Tips: What are the Best Ways to Handle Duplicate Results from Scans of (Email) Public Folders?

The most effective way to handle duplicate results from Public Folder scans is to prevent them at the source. Because Public Folders are shared, scanning them from multiple user endpoints is the primary cause of "result bloat" in the Spirion Console.

If you have already run scans and are facing a mountain of duplicate data, or if you are planning a scan and want to avoid this, follow these best practices:

1. The "Scan Once" Rule (Prevention)

The absolute best way to handle duplicates is to ensure the data is scanned by only one Spirion Agent.

  • The Strategy: Set "Exclude Exchange Public Folders" to Yes for all general user policies.
  • The Execution: Create a single, dedicated scan task that runs from a centralized server (not a workstation) using a Service Account. This ensures that each unique piece of sensitive data in the Public Folders is reported exactly once.

2. Use "Location-Based" Filtering in the Console

If your database is already full of duplicates, use the Spirion Console's filtering tools to group results by their Location.

  • How to do it: In the Results or Data Finder tab, sort or group by the "Path" or "Location" column.
  • The Benefit: You see that the same file path (for example, \\Public Folders\Finance\Budget.xlsx) appears under 50 different users. You can then select all but one of those entries and "Ignore" or "Delete" them to clean up your reporting.

3. Leverage "Global Ignore" Lists

If you find a specific Public Folder that contains "known" sensitive data that is authorized to be there (e.g., a legacy archive that has already been audited):

  • The Action: Add that specific Folder GUID or Path to the Global Ignore List in the Spirion Console.
  • The Result: Future scans still "see" the folder, but the Agent automatically drops the results before they are sent to the console, preventing new duplicates from appearing.

4. Enable "Result De-duplication" (If available)

Depending on your version of the Spirion Console (SDP/SDM), there are internal mechanisms to help manage this:

  • Data Aggregation: The console is designed to recognize when the same "Identity" (for example, a specific Social Security number) is found in the same "Location" (the Public Folder path).
  • The Limitation: Even if the console "groups" them, the raw database still grows with every scan. This is why Step 1 (Prevention) is still the most important.

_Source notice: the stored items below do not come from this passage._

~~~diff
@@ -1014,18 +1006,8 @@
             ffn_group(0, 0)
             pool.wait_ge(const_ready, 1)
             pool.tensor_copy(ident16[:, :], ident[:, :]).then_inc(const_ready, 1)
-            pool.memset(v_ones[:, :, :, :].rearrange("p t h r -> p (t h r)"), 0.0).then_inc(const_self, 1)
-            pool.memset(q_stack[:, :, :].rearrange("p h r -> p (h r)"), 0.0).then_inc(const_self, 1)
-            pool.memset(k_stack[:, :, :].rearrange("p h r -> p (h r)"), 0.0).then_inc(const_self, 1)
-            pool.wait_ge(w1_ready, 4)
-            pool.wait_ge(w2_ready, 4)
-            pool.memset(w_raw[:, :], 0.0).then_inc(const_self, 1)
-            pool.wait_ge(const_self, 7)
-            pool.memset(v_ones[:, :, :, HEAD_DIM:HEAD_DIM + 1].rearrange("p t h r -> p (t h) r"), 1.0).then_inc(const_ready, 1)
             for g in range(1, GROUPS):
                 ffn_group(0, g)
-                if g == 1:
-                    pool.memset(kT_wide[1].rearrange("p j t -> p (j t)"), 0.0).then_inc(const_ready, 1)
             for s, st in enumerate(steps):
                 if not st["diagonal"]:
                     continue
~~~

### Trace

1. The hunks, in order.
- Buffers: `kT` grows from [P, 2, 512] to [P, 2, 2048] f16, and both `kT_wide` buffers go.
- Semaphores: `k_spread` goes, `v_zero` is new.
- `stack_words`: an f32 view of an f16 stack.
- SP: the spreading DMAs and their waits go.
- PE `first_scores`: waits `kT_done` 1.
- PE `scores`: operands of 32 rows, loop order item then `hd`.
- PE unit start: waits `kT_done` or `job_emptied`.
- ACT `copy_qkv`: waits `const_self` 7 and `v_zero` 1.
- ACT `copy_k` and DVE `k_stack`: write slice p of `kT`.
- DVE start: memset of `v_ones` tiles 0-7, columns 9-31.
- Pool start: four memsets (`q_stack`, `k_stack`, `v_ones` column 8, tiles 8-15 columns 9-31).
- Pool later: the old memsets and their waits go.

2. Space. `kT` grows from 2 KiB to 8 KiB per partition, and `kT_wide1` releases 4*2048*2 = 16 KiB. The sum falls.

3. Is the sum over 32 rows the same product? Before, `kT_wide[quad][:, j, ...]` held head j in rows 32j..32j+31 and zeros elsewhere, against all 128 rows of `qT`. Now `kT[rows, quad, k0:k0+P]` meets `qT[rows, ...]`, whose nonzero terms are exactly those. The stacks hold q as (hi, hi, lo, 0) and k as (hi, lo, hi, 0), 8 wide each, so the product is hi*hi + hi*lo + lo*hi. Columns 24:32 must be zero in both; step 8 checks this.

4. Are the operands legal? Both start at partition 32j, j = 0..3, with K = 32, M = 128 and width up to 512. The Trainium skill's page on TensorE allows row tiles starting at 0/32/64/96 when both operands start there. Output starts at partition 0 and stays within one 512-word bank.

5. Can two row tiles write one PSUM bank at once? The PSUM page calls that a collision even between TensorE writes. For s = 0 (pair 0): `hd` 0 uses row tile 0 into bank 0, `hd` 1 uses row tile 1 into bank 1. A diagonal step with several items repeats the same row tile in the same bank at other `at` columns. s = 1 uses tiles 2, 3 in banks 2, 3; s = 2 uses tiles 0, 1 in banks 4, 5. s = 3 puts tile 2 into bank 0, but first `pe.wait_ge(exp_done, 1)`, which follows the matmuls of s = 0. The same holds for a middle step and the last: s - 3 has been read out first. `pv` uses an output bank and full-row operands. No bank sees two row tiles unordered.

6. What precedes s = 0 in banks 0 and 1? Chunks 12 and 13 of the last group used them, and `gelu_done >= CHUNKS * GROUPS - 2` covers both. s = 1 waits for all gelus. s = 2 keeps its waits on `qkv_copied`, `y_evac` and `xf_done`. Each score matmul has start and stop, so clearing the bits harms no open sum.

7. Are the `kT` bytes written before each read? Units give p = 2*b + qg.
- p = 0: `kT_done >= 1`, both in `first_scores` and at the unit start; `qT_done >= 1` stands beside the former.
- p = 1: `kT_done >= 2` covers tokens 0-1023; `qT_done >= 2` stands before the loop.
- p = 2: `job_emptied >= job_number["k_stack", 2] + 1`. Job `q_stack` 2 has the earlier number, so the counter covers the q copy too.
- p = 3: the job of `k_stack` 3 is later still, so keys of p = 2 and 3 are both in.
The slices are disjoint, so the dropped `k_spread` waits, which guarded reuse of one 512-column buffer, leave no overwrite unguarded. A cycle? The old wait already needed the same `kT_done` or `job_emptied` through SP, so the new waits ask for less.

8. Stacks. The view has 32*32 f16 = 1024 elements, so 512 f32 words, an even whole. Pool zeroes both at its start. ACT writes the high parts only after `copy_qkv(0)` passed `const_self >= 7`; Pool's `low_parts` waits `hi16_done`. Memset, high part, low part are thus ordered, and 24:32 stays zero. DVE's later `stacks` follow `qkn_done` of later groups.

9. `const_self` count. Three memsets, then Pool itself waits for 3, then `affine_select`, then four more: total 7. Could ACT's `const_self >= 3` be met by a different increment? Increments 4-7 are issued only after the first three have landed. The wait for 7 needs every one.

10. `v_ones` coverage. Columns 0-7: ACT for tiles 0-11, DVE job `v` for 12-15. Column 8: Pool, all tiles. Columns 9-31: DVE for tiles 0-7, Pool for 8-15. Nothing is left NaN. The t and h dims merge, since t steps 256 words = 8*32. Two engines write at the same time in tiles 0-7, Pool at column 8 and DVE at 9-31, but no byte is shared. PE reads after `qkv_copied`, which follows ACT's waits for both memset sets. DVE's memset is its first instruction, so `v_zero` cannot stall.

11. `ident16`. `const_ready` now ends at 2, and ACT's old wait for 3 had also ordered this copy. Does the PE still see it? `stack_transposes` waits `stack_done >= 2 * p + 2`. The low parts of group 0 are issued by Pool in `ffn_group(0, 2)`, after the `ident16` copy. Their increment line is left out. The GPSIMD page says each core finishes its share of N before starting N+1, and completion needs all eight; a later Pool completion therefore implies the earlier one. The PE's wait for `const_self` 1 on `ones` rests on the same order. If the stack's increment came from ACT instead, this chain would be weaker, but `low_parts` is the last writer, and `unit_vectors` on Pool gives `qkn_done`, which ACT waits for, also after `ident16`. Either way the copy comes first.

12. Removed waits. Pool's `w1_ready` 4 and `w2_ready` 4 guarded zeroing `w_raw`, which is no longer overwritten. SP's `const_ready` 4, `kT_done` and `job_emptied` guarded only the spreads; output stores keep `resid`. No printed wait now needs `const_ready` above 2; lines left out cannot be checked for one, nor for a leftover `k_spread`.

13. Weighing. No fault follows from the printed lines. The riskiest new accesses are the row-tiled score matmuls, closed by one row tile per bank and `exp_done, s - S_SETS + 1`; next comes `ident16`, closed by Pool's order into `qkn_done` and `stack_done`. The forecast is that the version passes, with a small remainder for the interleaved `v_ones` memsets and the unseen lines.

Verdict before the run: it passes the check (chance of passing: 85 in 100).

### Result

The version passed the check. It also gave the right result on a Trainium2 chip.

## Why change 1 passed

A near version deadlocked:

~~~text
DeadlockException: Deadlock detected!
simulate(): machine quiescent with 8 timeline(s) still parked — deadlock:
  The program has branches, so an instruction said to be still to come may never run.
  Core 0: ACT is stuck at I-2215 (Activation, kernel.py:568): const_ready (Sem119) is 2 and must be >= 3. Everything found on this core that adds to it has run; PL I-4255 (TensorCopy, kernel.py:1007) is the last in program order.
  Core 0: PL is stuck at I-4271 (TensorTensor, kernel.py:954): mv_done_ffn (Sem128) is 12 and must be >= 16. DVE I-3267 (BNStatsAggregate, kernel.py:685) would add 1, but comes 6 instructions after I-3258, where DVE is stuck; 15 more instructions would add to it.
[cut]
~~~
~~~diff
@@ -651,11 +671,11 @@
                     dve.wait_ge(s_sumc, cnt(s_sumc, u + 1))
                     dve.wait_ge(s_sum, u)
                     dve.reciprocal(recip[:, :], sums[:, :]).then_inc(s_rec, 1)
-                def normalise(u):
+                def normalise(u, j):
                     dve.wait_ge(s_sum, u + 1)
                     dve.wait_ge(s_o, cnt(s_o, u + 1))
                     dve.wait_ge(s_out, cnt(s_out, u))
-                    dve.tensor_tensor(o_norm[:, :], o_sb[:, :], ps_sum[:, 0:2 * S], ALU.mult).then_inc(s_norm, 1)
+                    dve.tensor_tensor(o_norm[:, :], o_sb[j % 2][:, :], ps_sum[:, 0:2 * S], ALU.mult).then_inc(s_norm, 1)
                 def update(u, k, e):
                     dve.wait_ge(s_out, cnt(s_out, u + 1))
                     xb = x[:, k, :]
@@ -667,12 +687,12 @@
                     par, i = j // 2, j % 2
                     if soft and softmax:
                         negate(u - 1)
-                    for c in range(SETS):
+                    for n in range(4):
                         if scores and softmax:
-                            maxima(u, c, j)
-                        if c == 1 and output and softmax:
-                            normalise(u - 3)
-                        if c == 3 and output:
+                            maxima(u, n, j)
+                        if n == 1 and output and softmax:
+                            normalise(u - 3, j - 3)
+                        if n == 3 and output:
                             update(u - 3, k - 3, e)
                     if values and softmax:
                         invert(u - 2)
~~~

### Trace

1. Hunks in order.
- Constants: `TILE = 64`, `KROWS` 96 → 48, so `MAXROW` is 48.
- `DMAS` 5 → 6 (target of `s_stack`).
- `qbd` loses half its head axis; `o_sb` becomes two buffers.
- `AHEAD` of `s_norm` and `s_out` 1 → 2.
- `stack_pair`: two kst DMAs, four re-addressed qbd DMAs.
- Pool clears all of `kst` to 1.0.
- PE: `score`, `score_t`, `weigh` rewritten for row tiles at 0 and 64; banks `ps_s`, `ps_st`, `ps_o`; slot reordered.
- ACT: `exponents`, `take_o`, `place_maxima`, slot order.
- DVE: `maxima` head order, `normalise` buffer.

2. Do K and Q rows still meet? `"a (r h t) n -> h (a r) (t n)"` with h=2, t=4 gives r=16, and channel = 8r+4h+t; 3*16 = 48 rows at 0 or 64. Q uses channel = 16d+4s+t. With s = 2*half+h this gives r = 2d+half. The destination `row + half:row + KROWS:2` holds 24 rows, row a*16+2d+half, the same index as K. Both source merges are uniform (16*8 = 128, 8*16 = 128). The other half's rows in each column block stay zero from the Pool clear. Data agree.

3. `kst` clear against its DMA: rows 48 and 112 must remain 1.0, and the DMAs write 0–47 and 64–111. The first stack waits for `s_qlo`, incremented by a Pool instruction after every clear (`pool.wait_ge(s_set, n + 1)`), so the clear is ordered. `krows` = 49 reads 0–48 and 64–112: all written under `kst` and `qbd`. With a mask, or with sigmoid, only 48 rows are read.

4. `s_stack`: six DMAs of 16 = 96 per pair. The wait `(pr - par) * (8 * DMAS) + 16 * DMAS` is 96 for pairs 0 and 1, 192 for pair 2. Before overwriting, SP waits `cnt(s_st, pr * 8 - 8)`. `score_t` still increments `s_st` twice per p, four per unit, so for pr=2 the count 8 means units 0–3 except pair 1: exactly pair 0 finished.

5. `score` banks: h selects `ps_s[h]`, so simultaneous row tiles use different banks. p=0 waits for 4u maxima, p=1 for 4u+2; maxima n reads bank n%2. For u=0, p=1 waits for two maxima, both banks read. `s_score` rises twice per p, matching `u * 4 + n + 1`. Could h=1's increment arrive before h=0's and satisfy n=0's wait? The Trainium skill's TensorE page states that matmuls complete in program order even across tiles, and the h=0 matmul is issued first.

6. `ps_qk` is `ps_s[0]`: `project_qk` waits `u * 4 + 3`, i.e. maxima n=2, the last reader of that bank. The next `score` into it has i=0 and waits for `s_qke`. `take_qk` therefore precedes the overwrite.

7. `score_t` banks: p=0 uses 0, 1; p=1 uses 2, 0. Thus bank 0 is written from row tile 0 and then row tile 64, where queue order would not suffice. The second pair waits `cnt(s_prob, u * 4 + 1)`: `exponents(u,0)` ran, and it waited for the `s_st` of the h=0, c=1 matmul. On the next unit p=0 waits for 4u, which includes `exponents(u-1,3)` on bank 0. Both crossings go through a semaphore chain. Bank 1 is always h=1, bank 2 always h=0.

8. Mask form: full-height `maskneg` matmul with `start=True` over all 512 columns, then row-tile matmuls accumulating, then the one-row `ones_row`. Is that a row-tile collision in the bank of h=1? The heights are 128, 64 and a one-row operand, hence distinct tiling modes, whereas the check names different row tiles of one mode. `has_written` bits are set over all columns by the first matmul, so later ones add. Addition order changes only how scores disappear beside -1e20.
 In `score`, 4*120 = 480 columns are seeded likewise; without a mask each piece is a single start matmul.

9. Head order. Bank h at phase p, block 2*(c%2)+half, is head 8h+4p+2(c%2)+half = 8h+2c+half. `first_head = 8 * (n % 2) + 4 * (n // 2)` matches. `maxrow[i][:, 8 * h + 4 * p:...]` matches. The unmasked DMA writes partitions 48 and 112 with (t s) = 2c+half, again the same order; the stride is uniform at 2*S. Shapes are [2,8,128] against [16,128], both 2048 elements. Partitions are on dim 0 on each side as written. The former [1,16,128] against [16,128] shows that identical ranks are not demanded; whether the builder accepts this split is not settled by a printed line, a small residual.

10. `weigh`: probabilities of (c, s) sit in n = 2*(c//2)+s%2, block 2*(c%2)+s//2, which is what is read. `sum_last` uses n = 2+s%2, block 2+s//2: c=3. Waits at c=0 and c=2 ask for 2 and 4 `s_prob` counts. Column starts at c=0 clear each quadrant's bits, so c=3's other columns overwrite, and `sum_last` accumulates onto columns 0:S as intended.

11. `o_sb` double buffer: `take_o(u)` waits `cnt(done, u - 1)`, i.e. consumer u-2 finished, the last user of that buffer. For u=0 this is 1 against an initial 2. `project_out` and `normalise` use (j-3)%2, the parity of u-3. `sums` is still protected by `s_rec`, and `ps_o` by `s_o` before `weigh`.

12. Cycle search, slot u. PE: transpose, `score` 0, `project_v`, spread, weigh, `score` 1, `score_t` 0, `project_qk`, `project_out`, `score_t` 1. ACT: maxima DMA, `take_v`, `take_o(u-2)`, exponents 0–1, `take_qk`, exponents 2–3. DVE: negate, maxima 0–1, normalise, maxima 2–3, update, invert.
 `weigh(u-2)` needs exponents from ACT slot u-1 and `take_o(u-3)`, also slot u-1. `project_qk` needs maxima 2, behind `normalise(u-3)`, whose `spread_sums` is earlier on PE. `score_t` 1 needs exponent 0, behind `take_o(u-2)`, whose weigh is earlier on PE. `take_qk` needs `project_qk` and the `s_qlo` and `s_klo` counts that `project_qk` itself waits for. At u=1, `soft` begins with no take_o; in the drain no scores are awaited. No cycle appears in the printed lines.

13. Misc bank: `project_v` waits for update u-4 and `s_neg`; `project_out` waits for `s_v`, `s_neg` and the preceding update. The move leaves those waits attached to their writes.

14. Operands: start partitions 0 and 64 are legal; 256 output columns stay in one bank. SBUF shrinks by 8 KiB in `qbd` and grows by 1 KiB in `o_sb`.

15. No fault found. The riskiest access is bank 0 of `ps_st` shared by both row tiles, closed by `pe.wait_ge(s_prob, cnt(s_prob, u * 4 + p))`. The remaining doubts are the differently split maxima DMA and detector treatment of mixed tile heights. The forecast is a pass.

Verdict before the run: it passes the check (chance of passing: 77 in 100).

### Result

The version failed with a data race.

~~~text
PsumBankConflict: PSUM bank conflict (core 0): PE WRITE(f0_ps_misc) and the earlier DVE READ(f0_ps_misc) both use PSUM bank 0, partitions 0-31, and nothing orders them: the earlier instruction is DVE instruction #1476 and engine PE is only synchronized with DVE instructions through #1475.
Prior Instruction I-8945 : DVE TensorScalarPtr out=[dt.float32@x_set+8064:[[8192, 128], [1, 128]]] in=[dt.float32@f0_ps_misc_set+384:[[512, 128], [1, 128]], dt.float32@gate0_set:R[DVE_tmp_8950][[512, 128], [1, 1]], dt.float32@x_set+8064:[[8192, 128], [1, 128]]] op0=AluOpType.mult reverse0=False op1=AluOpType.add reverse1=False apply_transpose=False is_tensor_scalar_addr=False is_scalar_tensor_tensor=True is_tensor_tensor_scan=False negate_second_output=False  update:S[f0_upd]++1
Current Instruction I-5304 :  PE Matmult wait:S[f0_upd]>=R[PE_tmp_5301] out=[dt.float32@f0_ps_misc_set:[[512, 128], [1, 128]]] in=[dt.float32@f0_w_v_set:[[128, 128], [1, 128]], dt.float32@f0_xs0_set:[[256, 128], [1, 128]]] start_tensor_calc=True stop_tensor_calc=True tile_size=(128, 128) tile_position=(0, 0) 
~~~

5. Remediation via a Single Account

If you need to "Clean" or "Quarantine" sensitive data found in a Public Folder:

  • The Risk: If 10 different users try to "Shred" the same file in a Public Folder at the same time, it can cause file corruption or Exchange errors.
  • The Fix: Perform all remediation actions from the Console using a single administrative account. Do not allow end-users to perform remediation on shared Public Folder data.

6. Use "Discovery" Mode for Public Folders

If you are unsure which Public Folders even contain sensitive data:

  • The Action: Run a scan with "Match Count" enabled but "Preview" disabled.
  • The Benefit: This tells you how much sensitive data is in a folder without downloading the actual snippets of data for every single user. This keeps the database size manageable while still giving you a "Risk Map" of the Public Folders.

Summary Table: Handling Duplicates

Approach

Effort

Effectiveness

Recommended For

Exclude from User Scans

Low

Highest

Every organization.

Centralized Server Scan

Medium

High

Auditing shared organizational data.

Console Grouping/Filtering

Medium

Medium

Cleaning up existing "bloated" databases.

Global Ignore Lists

High

High

Known-safe shared archives.

Final Recommendation

Do not try to "manage" duplicates after they happen. Exclude Public Folders from all endpoint policies and scan them once from a central location to keep your data clean and your Exchange server healthy.